Jumbo Mortgage Rates Jump, 30 Year Loans Rise To 6.74 Percent
Jumbo mortgage rates spiked sharply today, pushing the average 30 year jumbo rate to 6.74 percent and raising borrowing costs for high balance home buyers. The move intensifies affordability pressure in expensive markets, while 15 year fixed rates remain near 5.45 percent with an APR edging higher.

Lenders raised the average interest rate on 30 year fixed rate jumbo mortgages by 0.81 percentage point this week, bringing the rate to 6.74 percent on November 17, 2025. The climb affects loans that exceed the 2025 conforming limit of $806,500 in most areas, increasing monthly carrying costs for buyers of higher priced homes and shrinking the pool of cost effective refinancing options.
A borrower facing today’s 6.74 percent rate on a 30 year jumbo mortgage would pay roughly $648 per month in principal and interest for each $100,000 borrowed, and the data set provided indicates total interest of $133,567 per $100,000 over the life of the loan. The combination of higher rates and large principal balances means prospective buyers in high cost metros will see materially higher monthly payments compared with earlier this year when rates were substantially lower.
By contrast, the 15 year fixed rate remains listed at 5.45 percent with an annual percentage rate of 5.5 percent. The published monthly payment on a 15 year loan at that rate is about $815 per $100,000 borrowed, and total interest over the life of such a loan is shown as approximately $47,085. The APR for the 15 year product ticked up from 5.49 percent a week earlier. One set of rate notes indicates the 15 year figure rose 0.09 percentage point from the prior week, while another line reports it unchanged at 5.45 percent, underscoring some short term variation across data sources.
The immediate market implication is a widening affordability gap for buyers at the upper end of the market, where jumbo loans dominate. Mortgage rate moves are typically driven by longer term Treasury yields, investor demand for mortgage backed securities, and expectations about Federal Reserve policy and inflation. Higher benchmark yields over recent months have pressured mortgage pricing, lifting rates off the pandemic era lows and restoring borrowing costs to a more historically normal range.

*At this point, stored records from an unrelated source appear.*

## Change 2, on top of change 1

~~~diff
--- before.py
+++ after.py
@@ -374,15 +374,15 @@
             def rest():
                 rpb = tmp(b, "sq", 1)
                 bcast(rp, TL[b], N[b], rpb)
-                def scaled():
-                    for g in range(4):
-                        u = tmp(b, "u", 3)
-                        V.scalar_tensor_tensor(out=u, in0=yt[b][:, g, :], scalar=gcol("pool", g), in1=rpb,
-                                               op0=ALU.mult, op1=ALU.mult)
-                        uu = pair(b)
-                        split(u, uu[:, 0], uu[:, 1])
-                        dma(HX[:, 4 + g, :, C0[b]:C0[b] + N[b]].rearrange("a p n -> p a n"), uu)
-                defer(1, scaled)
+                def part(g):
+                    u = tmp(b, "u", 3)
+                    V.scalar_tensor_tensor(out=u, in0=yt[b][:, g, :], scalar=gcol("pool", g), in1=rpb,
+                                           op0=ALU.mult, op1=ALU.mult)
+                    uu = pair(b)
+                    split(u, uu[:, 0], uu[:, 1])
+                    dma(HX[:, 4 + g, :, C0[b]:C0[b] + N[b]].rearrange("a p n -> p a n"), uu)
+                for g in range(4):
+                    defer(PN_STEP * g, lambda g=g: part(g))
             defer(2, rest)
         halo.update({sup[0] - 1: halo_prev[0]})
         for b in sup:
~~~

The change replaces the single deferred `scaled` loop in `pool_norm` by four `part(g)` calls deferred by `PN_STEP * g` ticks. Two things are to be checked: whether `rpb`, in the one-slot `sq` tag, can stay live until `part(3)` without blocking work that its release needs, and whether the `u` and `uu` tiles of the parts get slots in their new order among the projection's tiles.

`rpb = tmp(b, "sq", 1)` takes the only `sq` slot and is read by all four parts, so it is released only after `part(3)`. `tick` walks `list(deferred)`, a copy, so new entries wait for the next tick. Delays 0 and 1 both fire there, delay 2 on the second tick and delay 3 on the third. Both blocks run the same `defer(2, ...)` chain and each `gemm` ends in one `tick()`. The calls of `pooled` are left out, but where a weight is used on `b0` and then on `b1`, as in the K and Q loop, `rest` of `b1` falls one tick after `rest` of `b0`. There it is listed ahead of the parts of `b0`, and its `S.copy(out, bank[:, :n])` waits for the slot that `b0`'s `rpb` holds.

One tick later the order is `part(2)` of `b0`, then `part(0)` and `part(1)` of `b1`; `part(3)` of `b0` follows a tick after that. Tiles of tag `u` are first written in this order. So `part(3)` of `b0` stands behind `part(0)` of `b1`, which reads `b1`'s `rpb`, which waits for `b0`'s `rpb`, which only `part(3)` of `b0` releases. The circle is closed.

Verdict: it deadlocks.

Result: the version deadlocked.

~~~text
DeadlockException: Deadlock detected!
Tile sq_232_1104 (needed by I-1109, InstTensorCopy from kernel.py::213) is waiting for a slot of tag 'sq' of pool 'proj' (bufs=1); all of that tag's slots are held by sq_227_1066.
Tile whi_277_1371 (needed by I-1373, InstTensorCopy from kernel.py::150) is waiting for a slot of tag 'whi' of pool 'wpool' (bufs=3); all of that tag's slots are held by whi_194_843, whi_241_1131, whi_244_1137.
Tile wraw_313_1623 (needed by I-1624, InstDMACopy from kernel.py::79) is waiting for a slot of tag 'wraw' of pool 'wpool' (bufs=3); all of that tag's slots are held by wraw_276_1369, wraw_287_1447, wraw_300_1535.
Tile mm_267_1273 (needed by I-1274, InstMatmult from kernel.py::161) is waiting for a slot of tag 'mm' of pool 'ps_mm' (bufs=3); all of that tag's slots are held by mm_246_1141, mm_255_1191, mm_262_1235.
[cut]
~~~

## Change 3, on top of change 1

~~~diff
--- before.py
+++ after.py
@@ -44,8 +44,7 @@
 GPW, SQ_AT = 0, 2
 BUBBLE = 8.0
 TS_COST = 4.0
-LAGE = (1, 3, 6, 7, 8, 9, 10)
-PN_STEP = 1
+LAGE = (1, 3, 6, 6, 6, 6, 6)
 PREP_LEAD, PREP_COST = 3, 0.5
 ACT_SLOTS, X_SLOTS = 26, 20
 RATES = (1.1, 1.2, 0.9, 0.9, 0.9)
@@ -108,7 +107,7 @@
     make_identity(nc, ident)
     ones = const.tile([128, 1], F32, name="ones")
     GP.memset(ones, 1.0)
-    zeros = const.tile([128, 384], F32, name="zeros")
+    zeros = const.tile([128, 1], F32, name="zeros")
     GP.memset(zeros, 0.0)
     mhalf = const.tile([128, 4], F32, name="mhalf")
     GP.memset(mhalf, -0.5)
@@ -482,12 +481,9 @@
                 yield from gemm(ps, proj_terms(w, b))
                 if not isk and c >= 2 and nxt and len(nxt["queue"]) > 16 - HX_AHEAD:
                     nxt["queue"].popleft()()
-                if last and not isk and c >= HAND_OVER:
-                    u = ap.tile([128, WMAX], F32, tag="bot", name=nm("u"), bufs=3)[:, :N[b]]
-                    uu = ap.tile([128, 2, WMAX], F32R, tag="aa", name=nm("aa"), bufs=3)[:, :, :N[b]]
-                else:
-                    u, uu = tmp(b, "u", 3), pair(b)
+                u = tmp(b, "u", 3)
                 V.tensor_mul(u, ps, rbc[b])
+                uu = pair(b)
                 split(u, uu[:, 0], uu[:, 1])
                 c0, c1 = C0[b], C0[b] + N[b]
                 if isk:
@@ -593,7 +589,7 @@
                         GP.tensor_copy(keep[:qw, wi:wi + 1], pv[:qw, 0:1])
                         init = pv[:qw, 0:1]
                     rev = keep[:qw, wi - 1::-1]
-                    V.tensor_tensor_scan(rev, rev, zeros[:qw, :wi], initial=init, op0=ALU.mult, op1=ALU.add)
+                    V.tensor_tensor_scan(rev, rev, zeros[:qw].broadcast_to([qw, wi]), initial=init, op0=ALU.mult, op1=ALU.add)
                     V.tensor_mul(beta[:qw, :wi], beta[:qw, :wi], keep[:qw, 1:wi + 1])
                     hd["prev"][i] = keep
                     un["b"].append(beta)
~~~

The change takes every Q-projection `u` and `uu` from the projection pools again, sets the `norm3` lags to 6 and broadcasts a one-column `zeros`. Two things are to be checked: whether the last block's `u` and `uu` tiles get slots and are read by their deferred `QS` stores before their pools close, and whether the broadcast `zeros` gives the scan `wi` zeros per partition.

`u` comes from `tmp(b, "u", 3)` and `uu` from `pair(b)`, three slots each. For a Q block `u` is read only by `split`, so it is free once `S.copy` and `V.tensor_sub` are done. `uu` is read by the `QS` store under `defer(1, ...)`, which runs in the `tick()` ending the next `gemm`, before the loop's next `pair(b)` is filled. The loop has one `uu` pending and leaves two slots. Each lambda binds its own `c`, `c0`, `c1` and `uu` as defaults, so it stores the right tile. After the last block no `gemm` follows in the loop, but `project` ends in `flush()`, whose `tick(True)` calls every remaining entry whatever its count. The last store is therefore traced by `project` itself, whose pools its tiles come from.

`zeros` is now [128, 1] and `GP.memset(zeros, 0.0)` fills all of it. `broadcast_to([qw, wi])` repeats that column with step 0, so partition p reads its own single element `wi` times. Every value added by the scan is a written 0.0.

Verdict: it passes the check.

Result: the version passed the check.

For consumers the practical steps to shore up access to lower mortgage costs remain conventional and clear. Lenders favor borrowers with strong credit profiles, with good to excellent credit defined as scores between 670 and 850. Debt to income ratios below 43 percent continue to be a common underwriting threshold, indicating a borrower is less likely to be stretched by the monthly payment. Those who can shorten loan terms, increase down payments, or shop across multiple lenders may still secure comparatively better pricing.
Over the longer term the rise in jumbo rates highlights a structural reality in the housing market. Even as national home price growth has slowed in many regions, high end markets remain sensitive to changes in borrowing costs, and persistent elevation in rates can constrain demand at the top of the market. Policymakers and market participants will be watching incoming inflation readings and Federal Reserve guidance for signs of whether the recent uptick in longer term yields will prove transitory or the start of a more sustained reset in mortgage pricing.